FastAPI#
FastAPI is a Python ASGI web API framework.
FastAPI uses type annotations and Pydantic models to provide input validation and automatic API documentation using OpenAPI / Swagger.
Endpoints in FastAPI are Python async
functions, which allows multiple
requests to be processed concurrently. This is useful
when the response depends on the results of other async
functions.
For example, if you use an asynchronous database client to access
a remote database, your endpoint function can await
the results of the
database query. New requests can begin to be processed while earlier requests
are awaiting their results.
The Swagger documentation is accessible
via the /docs
path in your API. If you do not define a GET /
handler,
Posit Connect will provide one that redirects to GET /docs
.
Note
FastAPI requires Python 3.6 or higher.
Deploying#
FastAPI and other ASGI-compatible APIs can be deployed with the
rsconnect-python
package.
rsconnect deploy fastapi -n myServer MyApiPath/
When deploying a FastAPI API, ensure that you specify the correct entrypoint
for the specific app you are deploying.
The example in this section has its source code in a file named app.py
,
and within that file, the FastAPI application object is named app
. So the entrypoint
specified here is app:app
. If the main source file or application object is named
differently, you will need to specify a different entrypoint so that Posit Connect
can locate the application object to serve. See the
documentation on entrypoints
for more information.
Example#
The example application is a read-only API for
listing and fetching greetings for a small number of languages by locale name,
where the db
is populated from a file.
First, create a directory for the project:
mkdir fastapi-example
cd fastapi-example
Then, create this greetings.json
file:
{
"ar": "آلو",
"bn": "হ্যালো",
"chr": "ᏏᏲ",
"en": "Hello",
"es": "Hola",
"sw": "هَبَارِ",
"zh": "你好"
}
and create app.py
which contains the API code:
# fastapi-example/app.py
# -*- coding: utf-8 -*-
import json
from fastapi import FastAPI
from pydantic import BaseModel
from typing import List
class Greeting(BaseModel):
lang: str
text: str
app = FastAPI()
db = json.load(open("greetings.json"))
@app.get("/greetings", response_model=List[Greeting])
async def greetings():
return [Greeting(lang=lang, text=text) for lang, text in sorted(db.items())]

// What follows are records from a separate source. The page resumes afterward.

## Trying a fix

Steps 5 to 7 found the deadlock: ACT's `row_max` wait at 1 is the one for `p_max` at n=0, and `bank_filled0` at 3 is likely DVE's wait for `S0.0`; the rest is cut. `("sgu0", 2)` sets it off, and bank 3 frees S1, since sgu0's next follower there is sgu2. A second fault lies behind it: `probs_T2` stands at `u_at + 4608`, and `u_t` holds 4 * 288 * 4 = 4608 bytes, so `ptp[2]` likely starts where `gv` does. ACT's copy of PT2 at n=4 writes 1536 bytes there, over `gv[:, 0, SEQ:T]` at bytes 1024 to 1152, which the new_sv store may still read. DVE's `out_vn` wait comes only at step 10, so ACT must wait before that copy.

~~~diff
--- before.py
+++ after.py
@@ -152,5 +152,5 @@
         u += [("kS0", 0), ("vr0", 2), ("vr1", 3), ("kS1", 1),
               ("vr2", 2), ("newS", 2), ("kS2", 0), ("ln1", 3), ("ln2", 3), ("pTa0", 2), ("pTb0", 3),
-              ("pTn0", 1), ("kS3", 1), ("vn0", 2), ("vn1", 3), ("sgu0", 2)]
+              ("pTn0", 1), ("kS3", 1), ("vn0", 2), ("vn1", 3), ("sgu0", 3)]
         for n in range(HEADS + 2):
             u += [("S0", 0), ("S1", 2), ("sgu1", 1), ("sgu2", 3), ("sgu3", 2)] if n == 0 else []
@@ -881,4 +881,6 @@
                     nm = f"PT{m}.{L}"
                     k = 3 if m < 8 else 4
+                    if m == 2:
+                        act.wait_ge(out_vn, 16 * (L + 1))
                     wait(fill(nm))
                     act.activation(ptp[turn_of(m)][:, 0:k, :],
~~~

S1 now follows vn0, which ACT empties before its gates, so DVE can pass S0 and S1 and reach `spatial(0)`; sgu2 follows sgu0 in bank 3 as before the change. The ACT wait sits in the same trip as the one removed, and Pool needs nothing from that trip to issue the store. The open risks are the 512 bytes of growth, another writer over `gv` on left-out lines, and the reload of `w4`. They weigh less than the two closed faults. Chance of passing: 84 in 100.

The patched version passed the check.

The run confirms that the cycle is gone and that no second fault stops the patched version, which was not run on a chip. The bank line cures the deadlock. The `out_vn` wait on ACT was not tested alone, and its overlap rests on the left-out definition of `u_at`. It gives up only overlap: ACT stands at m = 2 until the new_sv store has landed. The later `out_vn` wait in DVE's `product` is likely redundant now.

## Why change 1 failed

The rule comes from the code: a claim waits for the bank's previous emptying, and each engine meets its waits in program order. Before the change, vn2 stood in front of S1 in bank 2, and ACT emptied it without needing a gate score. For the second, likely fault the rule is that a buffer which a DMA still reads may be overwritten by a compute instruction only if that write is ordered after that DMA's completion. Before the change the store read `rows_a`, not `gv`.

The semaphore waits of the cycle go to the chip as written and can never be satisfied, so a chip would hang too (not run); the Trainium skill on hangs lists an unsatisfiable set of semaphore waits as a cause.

@app.get("/greetings/{lang}", response_model=Greeting)
async def greeting(lang: str = "en"):
return Greeting(lang=lang, text=db.get(lang))
Deploy the example using rsconnect-python
:
rsconnect deploy fastapi -n <saved server name> --entrypoint app:app ./
Test out the API using curl
from the command line:
curl -X 'GET' \
<api endpoint>/greetings' \
-H 'accept: application/json'
If the API is only accessible to certain groups or users use an API Key for authorization.
curl -X 'GET' \
<api endpoint>/greetings' \
-H 'accept: application/json' \
-H "Authorization: Key ${CONNECT_API_KEY}"
Other ASGI Frameworks#
Although ASGI is a standard, frameworks differ in the configuration settings required to support being deployed behind a proxy server (as is the case for APIs deployed within Posit Connect). These frameworks have been validated for deployment in Posit Connect:
- Quart is very similar to Flask, except that API endpoint functions are asynchronous.
- Falcon is a Python framework that supports both synchronous (WSGI) and async (ASGI) APIs. When creating your API, you choose between synchronous and asynchronous operation.
- Sanic is a fast asynchronous API framework for Python.